The sampling distribution describes how the statistic varies across samples. The confidence interval is a way to turn knowledge about that sampling distribution into a statement about the unknown parameter. We use our sample data to construct an interval that says “we are \(Z\%\) confident that the mean is in this interval”. Just as with standard errors, we can make confidence intervals using theory-driven or data-driven approaches. We will focus on data-driven approaches first, then theory-driven approaches, then theoretical properties of confidence intervals.

7.1 Resampling Intervals

Often, we have only one sample. In practice, we can use resampling procedures to estimate a confidence interval. E.g., we repeatedly resample data and construct a bootstrap or jackknife sampling distribution. Then we compute the confidence intervals using the upper and lower quantiles of the sampling distribution. The quantiles associated with \(Z\%\) are called the critical values

  • The \(5^{th}\) and \(95^{th}\) percentiles are the critical values for the \(90\%\) confidence interval.
  • The \(2.5^{th}\) and \(97.5^{th}\) percentiles are the critical values for the \(95\%\) confidence interval.
  • The \(0.5^{th}\) and \(99.5^{th}\) percentiles are the critical values for the \(99\%\) confidence interval.
Code
sample_dat <- USArrests[, 'Murder']
sample_mean <- mean(sample_dat)
sample_mean
## [1] 7.788

# Bootstrap Distribution
set.seed(1) # to be replicable
bootstrap_means <- rep(NA, 9999)
for(b in seq_along(bootstrap_means)){
    dat_id <- seq_along(sample_dat)
    boot_id <- sample(dat_id , replace=T)
    dat_b  <- sample_dat[boot_id] # c.f. jackknife
    mean_b <- mean(dat_b)
    bootstrap_means[b] <-mean_b
}

# 95% CI
boot_ci <- quantile(bootstrap_means, probs=c(.025, .975), na.rm=T)
boot_ci
##   2.5%  97.5% 
## 6.6039 8.9420

# Visualize
hist(bootstrap_means, freq=F,
    main=NA,
    border=NA, breaks=50)
title('Bootstrap CI', font.main=1)
abline(v=boot_ci)

Compute a \(90%\) CI and a \(99%\) CI. Interpret each one separately, then compare the two.

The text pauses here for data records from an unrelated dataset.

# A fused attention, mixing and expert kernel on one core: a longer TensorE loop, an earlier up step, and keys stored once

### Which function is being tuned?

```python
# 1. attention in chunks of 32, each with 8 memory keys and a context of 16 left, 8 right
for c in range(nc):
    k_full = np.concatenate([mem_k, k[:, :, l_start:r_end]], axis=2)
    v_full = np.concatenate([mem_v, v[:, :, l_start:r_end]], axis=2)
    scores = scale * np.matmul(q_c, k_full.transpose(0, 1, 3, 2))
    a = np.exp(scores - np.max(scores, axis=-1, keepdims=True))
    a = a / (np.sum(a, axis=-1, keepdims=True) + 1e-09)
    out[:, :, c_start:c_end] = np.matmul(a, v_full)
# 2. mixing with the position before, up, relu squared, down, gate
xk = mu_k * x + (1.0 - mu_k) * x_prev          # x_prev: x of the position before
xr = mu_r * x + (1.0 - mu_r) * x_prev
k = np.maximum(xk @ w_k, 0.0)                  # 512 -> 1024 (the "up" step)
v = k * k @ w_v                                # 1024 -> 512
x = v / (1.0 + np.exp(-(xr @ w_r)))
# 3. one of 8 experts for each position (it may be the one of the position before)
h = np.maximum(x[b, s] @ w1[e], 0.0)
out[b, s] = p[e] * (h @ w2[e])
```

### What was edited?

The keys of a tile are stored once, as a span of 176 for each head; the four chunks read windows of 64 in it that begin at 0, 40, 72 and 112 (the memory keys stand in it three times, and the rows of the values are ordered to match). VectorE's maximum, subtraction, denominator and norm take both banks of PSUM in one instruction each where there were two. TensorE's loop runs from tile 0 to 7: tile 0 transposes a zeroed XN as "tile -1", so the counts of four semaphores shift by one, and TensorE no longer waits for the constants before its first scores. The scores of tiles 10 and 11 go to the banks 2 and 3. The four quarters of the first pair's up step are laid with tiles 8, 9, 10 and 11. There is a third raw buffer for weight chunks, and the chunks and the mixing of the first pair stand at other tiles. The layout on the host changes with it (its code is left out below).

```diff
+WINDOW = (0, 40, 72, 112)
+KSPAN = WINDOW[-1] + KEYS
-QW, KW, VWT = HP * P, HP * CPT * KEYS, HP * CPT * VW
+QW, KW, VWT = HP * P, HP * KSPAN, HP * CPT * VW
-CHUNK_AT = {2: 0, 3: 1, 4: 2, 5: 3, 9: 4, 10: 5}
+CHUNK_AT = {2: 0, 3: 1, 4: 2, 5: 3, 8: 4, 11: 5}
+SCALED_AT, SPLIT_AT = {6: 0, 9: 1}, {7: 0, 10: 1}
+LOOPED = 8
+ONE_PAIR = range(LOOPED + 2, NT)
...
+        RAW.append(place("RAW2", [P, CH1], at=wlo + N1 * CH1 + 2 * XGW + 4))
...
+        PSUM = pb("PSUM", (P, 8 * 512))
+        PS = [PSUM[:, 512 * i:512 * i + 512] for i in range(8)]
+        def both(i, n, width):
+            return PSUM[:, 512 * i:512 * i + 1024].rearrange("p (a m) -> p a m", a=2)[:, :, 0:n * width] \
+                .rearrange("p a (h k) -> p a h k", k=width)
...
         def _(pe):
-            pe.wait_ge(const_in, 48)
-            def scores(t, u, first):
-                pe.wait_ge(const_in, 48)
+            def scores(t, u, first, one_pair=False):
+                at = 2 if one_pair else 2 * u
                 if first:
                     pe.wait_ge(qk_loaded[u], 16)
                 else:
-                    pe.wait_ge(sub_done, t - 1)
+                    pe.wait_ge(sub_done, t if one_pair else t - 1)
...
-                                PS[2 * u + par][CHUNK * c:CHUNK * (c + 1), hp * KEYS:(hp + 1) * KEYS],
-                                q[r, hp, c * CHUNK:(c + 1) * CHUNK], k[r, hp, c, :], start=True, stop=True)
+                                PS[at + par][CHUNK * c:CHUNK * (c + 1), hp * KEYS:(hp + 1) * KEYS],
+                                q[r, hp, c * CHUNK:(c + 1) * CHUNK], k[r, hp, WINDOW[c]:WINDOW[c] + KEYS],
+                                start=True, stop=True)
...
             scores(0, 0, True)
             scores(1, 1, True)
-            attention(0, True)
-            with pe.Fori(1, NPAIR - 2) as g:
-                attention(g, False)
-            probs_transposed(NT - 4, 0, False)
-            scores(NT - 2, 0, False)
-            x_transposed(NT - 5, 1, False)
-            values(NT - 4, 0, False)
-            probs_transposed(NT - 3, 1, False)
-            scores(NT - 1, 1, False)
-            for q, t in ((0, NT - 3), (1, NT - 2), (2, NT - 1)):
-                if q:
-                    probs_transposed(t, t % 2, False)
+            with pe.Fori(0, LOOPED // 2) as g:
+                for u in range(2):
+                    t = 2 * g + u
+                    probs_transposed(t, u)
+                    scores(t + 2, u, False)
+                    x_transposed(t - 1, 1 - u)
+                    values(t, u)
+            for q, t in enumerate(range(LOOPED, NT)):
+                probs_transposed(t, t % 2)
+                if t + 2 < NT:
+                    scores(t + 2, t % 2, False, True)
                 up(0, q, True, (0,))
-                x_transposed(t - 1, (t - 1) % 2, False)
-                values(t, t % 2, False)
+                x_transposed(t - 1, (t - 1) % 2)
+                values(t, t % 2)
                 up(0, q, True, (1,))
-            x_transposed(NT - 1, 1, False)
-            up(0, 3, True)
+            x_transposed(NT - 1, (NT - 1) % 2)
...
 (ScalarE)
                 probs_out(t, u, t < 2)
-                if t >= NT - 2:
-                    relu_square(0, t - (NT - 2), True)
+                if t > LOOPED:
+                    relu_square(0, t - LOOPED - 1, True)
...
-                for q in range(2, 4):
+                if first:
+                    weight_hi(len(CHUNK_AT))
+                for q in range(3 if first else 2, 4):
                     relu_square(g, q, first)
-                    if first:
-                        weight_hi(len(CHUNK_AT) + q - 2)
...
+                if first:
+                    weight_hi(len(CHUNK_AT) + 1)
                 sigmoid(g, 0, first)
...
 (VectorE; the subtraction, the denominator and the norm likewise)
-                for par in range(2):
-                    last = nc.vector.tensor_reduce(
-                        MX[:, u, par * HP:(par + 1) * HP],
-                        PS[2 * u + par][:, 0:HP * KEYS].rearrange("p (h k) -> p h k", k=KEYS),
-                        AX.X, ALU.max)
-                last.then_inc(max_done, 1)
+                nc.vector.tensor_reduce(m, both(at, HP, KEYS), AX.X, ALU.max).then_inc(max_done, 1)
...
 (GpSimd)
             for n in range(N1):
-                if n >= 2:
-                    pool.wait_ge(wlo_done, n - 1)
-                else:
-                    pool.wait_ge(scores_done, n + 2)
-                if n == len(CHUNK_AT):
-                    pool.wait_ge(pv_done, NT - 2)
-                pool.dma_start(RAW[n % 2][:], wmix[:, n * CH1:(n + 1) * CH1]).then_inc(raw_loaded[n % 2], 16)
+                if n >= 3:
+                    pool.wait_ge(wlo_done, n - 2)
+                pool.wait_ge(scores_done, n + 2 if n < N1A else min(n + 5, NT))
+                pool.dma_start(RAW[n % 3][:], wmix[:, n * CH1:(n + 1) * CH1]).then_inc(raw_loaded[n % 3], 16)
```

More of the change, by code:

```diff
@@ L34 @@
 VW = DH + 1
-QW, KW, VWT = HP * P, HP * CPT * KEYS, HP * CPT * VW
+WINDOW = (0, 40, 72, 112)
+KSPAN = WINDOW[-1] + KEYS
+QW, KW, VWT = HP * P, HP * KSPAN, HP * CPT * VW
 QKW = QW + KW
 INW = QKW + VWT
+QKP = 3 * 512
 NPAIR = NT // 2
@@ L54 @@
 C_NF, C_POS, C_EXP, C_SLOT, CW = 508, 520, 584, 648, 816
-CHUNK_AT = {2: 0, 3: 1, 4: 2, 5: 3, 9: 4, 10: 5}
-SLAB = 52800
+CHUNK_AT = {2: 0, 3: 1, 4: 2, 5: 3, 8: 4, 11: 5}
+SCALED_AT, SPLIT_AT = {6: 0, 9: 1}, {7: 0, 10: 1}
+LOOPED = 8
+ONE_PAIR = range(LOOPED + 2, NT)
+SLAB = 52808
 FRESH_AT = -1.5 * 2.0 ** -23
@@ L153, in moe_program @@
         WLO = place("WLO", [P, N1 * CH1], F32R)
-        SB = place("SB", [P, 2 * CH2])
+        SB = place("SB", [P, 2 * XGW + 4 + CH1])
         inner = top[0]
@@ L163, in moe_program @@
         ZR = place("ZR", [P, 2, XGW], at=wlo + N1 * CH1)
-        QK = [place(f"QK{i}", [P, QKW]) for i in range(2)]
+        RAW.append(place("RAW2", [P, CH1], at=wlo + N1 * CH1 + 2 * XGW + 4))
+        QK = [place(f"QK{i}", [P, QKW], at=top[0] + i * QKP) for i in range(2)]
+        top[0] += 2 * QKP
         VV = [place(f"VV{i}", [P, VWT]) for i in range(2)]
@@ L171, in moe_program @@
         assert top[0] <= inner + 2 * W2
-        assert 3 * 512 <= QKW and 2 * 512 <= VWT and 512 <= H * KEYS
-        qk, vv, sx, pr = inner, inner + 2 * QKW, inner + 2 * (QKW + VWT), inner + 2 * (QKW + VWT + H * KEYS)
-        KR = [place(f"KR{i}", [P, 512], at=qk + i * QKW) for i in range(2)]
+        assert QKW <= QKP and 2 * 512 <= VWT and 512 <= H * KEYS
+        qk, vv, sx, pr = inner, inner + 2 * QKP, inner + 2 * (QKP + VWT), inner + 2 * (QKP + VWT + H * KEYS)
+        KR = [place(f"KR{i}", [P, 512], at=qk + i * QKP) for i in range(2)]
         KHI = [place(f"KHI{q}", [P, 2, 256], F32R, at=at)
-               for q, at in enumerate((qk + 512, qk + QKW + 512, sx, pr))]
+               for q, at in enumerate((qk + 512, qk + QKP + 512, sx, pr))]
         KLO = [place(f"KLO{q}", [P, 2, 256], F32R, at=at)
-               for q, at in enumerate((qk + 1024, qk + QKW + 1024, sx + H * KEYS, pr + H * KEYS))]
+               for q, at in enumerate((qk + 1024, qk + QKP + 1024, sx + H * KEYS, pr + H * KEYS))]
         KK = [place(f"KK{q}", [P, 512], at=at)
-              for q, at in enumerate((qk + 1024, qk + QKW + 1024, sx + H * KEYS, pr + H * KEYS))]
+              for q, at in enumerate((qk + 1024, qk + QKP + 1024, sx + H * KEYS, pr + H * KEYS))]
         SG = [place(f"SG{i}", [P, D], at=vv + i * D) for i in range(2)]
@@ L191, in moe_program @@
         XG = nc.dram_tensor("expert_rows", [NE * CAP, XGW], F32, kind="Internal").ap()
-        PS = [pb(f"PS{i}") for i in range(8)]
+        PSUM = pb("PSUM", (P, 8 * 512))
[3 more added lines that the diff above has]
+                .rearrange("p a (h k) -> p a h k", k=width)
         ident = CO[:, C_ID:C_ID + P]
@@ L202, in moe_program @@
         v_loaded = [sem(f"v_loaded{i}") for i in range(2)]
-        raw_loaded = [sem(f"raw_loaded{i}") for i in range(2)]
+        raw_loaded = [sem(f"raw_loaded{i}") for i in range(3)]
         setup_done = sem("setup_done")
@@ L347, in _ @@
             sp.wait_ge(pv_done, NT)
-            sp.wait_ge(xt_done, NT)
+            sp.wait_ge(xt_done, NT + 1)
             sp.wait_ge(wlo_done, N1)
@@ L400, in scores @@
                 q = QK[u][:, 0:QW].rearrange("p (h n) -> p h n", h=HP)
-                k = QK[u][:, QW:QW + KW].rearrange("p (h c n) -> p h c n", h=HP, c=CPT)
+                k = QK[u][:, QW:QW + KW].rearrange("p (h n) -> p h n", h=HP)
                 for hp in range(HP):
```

This approach can be easily extended to other statistics. For example, a \(Z\%\) confidence interval for the median is an interval where \(Z\%\) of those generated will contain the population median.

The following code creates a bootstrap CI for the median. Edit it to create a jackknife CI instead. Then edit it to create a bootstrap CI for the upper quartile.

Code
sample_dat <- USArrests[, 'Murder']
sample_stat <- quantile(sample_dat, probs=0.5) #median
sample_stat
##  50% 
## 7.25

# Bootstrap Distribution
set.seed(1) # to be replicable
bootstrap_stats <- rep(NA, 9999)
for(b in seq_along(bootstrap_stats)){
    dat_id <- seq_along(sample_dat)
    boot_id <- sample(dat_id, replace=T)
    dat_b  <- sample_dat[boot_id] # c.f. jackknife
    stat_b <- quantile(dat_b, probs=0.5)
    bootstrap_stats[b] <-stat_b
}

# 95% CI
boot_ci <- quantile(bootstrap_stats, probs=c(.025, .975), na.rm=T)
boot_ci
##  2.5% 97.5% 
##  5.85  9.00

# Visualize
hist(bootstrap_stats, freq=F,
    main=NA,
    border=NA, breaks=50)
title('Bootstrap CI', font.main=1)
abline(v=boot_ci)

7.2 Normal Approximation

Given the sampling distribution is approximately Normal, the usual confidence intervals are symmetric. For the sample mean \(M\), we can then construct the interval \([M - E, M + E]\), where \(E\) is a margin of error on either side of \(M\). The margin of error for the Normal distribution is theoretically known, and can be calculated based on standard errors and the critical values. Given a standard error \(SE(M)\) and quantiles \(q(\alpha/2)\), we know from theory that \(E=q(\alpha/2)\cdot SE(M)\). The critical values define the Normal confidence interval associated with \(1-\alpha\) coverage, referred to above as \(Z\%\). \[\begin{eqnarray} M \pm q(\alpha/2) \cdot SE(M) \end{eqnarray}\]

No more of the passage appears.